**Aim of the task**
Using the records below, filter for lines that contain the string "rows" and copy them out.

**Source information**
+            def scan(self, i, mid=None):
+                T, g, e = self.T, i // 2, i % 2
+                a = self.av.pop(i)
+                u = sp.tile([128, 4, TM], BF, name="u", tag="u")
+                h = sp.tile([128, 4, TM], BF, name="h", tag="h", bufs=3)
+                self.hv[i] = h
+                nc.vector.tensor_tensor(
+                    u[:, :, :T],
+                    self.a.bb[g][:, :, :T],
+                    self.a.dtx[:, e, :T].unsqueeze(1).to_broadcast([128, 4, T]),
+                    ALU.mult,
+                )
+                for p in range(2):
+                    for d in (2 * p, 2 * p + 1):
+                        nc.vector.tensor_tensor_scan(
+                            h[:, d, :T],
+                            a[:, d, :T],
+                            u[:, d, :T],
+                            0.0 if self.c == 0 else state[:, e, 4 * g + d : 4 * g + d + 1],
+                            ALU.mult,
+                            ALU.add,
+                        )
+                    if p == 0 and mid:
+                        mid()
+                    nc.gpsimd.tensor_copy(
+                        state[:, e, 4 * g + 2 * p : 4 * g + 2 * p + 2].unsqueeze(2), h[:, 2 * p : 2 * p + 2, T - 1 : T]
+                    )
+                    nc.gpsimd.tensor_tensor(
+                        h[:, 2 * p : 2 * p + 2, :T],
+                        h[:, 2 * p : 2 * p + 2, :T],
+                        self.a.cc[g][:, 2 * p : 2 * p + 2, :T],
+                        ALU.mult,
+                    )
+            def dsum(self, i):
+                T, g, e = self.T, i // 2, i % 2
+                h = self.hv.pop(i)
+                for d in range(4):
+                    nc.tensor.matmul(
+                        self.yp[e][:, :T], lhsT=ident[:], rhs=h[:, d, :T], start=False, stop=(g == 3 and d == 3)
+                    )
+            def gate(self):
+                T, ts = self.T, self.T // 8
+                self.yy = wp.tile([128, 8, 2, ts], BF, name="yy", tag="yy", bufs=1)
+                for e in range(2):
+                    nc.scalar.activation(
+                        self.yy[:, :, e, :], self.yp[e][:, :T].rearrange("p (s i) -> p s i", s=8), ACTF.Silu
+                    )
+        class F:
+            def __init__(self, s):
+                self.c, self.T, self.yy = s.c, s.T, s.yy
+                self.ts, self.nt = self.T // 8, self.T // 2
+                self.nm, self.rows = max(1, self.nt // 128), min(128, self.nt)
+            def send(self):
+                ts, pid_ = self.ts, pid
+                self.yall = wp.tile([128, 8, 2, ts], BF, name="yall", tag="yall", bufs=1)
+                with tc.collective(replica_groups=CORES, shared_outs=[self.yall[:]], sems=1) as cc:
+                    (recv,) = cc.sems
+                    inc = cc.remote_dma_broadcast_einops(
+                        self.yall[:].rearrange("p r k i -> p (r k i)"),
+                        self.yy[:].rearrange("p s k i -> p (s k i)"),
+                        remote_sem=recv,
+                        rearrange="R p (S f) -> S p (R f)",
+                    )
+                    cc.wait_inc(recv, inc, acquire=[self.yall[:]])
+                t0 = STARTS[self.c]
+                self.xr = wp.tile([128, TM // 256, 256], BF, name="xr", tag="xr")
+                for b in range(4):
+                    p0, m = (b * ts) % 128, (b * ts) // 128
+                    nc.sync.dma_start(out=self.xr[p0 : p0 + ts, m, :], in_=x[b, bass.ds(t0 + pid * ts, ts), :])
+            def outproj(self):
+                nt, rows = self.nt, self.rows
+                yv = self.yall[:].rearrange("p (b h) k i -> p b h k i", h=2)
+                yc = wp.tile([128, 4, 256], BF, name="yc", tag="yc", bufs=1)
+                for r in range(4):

**Completed task**
+                self.nm, self.rows = max(1, self.nt // 128), min(128, self.nt)
+                nt, rows = self.nt, self.rows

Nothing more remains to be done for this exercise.